There was an incident at an office party. A young executive thought it would be good fun to toss John into the pool. Bad idea.
Don was taller, over 6'. Weight around 180. In his mid-forties, younger than John by about ten years. In good shape. But not solid, not hard the way John was. Don grabbed John. Couldn't move him. Tried harder. Got frustrated. Things got heated. Could have gotten ugly but the top executive at the party told them to stop clowning around.
I wasn't there. When I heard about it I was amazed. Every other guy on staff knew not to mess with John. No one of us, probably no two of us, could get John to do anything John didn't want to do.
John was at the bottom of my list. If I had to select anyone in that staff group to fight, he'd be the last. And if it came down to it, me versus John, I'd run.
|CheNell "Soho" Tillman-Brooks |
Soho looks like an athlete even
when she's just waiting to get into the game.
Like in a football game?
She's quiet, friendly. But there's something about her that tells me she could be trouble. The fluid way she walks tells me she's an athlete. The way she carries herself. The first few years I knew her she was coaching. Then in 2009 she suited up and played a season with the Outlaws.
This posting is a sample of Soho. I've posted other shots of her in this blog, one making a devastating tackle on a Houston runner - you can see that one if you go back to the posts about tackling. Someday I'll do an interview and post her profile. Today's posting is just from one day, that scrimmage in Waco a couple years ago.
|Intimidating isn't she. If you had the ball and saw Soho coming, |
you'd be wise to run fast, or hand off.
Soho played defense. She played in the line even though I had her pegged as defensive secondary. She isn't very big. But she says "I'm not a stickler for size. Time and time again, I've seen women the size of Monty (Gauck, 135 pounds) knock the crap out of women the size of KJ.(Scheib, 220 pounds)" For a few years she played for the Houston Energy, at offensive tackle. She was "usually 75 pounds or more smaller than the defensive lineman." That gave her an edge because the opponent thought she'd have an easy time against the smaller player. Soho admitted to me she sometimes "found myself giggling as I stepped over the d-linemen that I knocked on her backside."
|There's power in that left arm. Power in the right arm, too.|
Like my friend John, Soho's muscle isn't gaudy but sometimes
you see it, as in this photo as she grabs the ball carrier.
|If you have the ball, chances are pretty good you're going to |
see Soho up close and personal.
|Always around the ball, here Soho is diving to recover a fumble.
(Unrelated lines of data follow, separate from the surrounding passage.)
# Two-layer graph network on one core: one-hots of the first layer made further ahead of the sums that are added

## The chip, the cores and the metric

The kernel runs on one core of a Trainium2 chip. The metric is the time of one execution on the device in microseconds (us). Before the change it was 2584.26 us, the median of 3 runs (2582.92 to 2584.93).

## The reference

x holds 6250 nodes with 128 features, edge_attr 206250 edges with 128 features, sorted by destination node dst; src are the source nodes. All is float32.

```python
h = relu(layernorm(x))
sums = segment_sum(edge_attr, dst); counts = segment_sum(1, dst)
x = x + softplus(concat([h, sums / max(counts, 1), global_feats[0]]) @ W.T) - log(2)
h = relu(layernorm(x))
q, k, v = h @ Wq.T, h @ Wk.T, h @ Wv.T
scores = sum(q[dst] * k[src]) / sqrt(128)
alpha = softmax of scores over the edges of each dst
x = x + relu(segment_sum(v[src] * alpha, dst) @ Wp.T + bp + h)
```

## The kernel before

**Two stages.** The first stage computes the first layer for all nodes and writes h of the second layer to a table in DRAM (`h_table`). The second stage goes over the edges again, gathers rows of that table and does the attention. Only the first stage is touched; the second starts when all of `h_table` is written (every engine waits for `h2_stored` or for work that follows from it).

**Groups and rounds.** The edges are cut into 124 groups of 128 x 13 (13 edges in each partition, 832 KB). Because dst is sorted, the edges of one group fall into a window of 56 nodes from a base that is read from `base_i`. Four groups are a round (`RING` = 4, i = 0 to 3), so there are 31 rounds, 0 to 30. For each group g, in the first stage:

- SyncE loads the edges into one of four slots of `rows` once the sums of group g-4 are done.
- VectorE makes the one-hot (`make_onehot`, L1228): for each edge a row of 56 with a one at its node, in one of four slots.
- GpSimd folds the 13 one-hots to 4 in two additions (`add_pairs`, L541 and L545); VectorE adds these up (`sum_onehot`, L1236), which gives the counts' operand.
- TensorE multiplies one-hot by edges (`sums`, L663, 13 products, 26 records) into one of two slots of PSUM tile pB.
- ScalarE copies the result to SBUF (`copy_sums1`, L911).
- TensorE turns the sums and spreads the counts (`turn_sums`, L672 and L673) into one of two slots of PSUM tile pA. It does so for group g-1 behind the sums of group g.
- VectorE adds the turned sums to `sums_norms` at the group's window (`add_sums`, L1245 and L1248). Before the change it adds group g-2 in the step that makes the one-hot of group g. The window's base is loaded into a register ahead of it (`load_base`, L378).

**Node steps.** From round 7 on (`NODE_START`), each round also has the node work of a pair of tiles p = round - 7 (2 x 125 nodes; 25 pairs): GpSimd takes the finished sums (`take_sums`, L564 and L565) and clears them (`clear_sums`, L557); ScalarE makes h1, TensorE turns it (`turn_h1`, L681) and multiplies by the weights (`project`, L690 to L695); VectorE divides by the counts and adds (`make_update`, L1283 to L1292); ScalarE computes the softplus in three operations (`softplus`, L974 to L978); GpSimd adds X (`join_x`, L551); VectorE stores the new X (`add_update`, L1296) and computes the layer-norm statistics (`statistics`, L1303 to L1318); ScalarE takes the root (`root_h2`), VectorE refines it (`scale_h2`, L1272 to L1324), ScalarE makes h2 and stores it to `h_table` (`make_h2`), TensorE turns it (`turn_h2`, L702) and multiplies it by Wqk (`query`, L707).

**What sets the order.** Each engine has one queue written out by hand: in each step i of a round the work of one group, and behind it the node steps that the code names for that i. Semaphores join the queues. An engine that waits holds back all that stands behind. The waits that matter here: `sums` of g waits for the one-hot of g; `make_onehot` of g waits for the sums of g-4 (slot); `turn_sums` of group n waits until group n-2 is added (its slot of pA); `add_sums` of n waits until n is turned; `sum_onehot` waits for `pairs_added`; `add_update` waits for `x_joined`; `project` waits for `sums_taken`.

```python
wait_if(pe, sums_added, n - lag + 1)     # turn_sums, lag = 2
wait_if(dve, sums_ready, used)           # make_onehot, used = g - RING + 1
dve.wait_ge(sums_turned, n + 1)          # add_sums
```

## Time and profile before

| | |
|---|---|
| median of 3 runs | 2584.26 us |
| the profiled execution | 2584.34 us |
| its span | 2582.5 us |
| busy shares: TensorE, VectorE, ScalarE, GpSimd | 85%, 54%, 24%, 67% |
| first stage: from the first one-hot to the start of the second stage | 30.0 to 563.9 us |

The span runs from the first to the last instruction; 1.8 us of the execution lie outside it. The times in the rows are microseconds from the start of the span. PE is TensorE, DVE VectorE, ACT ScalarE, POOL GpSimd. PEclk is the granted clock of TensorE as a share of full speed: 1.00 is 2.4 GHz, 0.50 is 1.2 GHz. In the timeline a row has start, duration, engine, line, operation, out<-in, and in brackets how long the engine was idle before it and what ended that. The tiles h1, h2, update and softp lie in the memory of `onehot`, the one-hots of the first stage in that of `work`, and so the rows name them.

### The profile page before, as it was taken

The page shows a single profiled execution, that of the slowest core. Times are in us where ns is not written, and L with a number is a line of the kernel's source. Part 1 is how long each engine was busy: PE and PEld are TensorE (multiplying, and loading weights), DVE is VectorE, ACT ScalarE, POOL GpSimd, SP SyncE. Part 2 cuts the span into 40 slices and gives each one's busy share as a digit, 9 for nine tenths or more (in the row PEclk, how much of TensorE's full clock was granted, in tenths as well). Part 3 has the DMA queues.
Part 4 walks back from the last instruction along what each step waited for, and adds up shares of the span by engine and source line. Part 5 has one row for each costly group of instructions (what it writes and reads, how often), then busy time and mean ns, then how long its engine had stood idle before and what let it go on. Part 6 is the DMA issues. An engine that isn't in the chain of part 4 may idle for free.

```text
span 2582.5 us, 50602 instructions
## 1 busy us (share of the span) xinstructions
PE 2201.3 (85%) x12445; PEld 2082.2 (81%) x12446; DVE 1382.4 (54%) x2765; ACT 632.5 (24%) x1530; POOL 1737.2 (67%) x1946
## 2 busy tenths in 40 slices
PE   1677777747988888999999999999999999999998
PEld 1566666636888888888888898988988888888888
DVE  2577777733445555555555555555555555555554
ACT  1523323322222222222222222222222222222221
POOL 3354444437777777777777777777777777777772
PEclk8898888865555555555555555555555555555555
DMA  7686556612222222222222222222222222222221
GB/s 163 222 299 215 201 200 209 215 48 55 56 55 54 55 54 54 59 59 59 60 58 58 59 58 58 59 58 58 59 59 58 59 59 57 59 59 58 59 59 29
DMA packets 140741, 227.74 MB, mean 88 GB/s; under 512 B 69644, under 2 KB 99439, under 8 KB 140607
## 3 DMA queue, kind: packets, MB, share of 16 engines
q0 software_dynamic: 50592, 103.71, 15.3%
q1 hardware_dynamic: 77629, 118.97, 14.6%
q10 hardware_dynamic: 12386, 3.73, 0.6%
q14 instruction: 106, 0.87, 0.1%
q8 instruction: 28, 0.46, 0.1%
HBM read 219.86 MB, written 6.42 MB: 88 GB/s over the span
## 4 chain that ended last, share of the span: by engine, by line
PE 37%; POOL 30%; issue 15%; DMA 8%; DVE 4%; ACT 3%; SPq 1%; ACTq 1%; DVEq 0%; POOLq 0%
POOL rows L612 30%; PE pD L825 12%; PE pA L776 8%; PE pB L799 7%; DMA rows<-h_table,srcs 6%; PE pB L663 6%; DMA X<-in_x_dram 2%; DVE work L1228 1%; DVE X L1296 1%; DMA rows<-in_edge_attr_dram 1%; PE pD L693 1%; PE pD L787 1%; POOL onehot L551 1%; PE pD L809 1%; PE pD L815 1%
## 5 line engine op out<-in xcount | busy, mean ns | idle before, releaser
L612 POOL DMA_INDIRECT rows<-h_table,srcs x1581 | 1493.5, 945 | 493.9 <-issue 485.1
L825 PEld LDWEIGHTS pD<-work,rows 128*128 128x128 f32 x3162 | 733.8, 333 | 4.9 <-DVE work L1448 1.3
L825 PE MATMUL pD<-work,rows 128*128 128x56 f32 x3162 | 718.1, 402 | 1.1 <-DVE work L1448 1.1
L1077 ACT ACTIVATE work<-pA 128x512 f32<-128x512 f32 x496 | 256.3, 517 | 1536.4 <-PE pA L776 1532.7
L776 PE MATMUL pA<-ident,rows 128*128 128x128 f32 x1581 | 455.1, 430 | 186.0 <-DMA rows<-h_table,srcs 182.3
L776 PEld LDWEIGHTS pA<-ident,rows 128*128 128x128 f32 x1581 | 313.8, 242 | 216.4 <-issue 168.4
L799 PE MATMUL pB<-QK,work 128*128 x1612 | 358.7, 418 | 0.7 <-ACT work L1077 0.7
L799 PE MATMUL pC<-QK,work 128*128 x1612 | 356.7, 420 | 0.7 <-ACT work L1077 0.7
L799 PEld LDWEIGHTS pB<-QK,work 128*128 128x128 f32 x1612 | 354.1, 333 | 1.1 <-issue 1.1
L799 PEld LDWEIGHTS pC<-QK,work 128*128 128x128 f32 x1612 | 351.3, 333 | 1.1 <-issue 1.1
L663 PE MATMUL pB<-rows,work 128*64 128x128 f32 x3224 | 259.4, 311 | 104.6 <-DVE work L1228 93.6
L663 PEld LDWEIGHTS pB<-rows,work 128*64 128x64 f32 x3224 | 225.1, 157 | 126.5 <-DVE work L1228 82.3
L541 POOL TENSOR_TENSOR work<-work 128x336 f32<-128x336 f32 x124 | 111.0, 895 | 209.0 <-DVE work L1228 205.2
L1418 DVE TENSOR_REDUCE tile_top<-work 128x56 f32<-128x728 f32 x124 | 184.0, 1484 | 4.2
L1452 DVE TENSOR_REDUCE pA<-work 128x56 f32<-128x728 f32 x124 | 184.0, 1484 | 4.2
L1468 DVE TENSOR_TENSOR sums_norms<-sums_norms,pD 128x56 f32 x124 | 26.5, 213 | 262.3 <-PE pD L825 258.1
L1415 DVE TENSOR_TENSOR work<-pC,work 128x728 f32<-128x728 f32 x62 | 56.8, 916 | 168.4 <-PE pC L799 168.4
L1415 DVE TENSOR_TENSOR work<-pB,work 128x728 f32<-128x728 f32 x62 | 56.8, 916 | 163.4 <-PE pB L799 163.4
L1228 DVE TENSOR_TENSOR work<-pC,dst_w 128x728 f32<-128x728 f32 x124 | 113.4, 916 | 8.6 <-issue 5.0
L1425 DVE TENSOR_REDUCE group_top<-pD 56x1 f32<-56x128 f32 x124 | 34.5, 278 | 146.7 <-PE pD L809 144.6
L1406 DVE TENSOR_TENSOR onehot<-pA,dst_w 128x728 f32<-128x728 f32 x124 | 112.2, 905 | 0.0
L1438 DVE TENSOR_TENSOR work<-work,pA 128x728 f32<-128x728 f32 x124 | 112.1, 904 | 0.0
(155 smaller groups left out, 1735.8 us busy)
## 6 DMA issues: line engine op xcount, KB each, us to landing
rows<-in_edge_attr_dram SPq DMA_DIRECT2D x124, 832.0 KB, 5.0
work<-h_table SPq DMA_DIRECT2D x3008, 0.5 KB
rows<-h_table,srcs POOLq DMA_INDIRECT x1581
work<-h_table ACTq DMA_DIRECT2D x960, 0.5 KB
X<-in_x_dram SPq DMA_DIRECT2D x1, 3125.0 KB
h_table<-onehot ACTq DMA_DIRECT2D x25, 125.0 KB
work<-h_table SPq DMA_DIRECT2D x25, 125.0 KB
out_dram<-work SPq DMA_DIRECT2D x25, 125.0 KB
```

She often causes fumbles, as you'll see below.|
The following is a sequence of photos showing excellence in action. It starts with Soho being blocked out of the play. Not. The freeze frame doesn't show the force of the impact, doesn't show the way #3 is powering into and then off of the hapless blocker. Then the path to the quarterback. Remember in a previous post we talked about quarterbacks having three seconds to pass the ball or hand it off. This quarterback didn't pass, which she intended to do. Didn't hand off.
The series of photos stops the action. Actually the whole series took about four seconds. There is about one-third of a second from one shot to the next. Things are happening fast. My camera just slows the action so you can see. Well, let's look at the photos...
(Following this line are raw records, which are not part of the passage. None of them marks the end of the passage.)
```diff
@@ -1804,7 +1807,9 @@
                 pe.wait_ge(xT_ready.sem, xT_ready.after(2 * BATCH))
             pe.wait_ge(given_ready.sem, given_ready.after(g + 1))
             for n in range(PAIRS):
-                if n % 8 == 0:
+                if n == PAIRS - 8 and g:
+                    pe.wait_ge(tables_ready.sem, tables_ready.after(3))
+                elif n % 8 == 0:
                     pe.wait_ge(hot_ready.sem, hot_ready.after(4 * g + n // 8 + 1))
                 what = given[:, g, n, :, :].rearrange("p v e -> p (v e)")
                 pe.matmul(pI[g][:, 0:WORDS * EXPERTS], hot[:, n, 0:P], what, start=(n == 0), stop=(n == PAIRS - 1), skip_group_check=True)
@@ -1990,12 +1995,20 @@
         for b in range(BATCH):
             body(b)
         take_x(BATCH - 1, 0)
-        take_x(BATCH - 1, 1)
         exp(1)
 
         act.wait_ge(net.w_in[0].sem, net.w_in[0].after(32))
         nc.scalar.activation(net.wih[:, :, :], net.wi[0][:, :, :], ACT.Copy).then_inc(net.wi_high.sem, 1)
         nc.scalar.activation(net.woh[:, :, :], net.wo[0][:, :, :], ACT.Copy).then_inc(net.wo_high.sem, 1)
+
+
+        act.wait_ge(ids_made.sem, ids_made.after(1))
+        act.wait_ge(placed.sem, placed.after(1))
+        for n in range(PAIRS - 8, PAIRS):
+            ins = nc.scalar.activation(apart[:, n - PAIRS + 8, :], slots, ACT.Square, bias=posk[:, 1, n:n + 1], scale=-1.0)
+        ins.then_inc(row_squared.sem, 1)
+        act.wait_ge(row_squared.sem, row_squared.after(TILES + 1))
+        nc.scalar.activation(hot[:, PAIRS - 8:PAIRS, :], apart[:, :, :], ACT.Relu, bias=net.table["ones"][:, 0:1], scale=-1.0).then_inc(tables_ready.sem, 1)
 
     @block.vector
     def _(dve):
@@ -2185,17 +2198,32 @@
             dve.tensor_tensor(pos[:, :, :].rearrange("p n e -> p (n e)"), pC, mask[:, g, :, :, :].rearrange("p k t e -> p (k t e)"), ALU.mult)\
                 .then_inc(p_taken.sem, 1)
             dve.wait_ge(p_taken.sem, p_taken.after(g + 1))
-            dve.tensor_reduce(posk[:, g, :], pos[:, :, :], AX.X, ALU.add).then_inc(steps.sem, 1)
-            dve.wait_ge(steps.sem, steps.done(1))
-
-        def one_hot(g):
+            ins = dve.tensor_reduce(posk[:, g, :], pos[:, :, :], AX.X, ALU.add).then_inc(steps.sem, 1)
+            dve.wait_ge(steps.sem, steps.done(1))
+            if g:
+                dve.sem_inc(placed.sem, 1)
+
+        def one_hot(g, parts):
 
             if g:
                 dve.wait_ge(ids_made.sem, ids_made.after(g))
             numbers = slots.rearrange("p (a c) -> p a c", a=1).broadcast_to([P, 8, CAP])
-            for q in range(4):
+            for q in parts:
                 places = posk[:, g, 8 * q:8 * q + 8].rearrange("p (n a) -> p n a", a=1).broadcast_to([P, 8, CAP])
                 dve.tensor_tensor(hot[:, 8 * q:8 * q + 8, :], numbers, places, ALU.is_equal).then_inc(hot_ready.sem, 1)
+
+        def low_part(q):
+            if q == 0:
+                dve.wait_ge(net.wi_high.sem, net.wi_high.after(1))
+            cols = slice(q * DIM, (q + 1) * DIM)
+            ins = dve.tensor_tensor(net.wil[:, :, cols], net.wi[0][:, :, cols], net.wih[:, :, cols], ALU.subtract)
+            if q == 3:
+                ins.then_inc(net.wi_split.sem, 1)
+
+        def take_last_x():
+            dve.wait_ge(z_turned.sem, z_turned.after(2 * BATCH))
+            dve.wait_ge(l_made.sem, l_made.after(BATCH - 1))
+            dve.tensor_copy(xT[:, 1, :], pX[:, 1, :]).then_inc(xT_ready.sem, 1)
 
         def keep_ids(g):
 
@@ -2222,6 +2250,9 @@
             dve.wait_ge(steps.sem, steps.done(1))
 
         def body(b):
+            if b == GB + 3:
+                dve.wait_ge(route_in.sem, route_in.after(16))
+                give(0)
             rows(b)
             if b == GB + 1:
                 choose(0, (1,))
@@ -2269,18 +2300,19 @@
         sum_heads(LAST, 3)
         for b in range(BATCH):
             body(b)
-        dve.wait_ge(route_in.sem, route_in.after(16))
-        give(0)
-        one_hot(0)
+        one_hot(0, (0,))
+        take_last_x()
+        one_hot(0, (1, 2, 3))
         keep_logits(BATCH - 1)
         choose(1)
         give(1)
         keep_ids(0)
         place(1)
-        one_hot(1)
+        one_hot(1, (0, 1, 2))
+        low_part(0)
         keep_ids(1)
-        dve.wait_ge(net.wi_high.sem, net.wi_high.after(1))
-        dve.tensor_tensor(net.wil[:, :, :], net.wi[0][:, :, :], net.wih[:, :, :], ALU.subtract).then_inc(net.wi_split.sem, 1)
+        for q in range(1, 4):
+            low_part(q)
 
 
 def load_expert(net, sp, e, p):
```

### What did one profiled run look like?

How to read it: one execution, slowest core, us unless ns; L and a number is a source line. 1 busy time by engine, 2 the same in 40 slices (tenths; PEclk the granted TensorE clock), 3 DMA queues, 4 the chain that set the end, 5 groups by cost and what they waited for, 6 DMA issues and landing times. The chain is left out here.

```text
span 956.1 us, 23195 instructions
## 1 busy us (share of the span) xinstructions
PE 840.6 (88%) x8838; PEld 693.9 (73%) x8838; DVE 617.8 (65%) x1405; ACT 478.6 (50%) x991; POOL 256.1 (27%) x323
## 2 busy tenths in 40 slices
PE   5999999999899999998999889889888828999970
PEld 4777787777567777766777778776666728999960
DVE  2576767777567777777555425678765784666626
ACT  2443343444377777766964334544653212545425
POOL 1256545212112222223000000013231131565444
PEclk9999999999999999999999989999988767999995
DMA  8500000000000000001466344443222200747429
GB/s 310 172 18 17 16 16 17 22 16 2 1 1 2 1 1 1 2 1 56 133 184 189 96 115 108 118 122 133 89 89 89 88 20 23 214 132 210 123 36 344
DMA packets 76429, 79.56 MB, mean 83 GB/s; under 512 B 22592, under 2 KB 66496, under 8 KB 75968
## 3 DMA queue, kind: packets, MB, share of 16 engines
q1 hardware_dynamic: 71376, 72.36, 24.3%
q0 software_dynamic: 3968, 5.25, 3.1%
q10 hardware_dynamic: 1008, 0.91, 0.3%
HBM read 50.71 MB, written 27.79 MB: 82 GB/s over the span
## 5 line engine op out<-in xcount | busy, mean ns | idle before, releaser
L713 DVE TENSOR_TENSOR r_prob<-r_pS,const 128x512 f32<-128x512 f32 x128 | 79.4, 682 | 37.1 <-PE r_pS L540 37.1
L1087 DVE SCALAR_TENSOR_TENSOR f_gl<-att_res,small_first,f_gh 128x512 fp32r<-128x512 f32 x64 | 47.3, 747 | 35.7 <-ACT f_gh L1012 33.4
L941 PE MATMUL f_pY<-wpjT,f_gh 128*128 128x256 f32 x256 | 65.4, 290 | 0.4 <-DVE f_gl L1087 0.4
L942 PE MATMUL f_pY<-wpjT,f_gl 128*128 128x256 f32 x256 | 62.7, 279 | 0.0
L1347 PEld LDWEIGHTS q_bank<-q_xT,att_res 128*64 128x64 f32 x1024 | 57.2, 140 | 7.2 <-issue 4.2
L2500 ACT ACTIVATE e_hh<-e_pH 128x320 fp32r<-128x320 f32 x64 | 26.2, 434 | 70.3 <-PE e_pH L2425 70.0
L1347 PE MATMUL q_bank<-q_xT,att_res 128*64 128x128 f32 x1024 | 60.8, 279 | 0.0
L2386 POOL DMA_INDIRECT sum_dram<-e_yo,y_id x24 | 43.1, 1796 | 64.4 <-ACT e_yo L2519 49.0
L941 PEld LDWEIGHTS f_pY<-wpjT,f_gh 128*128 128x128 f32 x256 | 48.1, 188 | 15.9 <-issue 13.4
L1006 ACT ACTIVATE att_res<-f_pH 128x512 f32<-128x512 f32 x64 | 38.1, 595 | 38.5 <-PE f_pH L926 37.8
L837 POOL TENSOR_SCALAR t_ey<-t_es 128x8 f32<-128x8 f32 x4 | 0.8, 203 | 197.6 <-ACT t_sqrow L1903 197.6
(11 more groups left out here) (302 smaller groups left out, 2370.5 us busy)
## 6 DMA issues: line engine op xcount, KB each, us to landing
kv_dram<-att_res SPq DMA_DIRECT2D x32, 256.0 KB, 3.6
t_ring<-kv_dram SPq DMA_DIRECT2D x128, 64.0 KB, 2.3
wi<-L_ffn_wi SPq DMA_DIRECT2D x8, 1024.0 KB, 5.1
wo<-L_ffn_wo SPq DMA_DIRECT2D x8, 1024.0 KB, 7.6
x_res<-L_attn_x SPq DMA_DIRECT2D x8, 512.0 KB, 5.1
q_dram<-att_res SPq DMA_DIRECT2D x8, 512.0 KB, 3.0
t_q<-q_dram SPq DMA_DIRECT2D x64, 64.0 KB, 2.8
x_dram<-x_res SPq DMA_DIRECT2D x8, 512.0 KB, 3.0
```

|It looks like she's being blocked but looks are decieving. Note the blocker |
has a size advantage. This isn't a stand-off. It isa hit.
|One third of a second later, Soho discarding the blocker|
getting a bead on the quarterback.
|One third of a second later, Quarterback in trouble. |
Note she, too, has a size advantage.
Or is that really an advantage?
|Quarterback still has the ball, still thinks she's going to throw a pass. Nope.|
|Soho has her. Size difference apparent. And irrelevant.|
|A third of a second later. Collision!|
Soho in the air. Securing the tackle,
knocking the ball loose.
|The ball is on the ground. The quarterback is soon going to join it.|
|Not just tackling now, steering the quarterback's fall away|
from the ball.
|The play ends with Soho on top. Not the first or last time in the scrimmage. Nor the season.|
Soho says size isn't what counts. "The heart is the most powerful thing in sports."
If I were playing football, I'd just as soon be facing someone else on the line. Anyone else.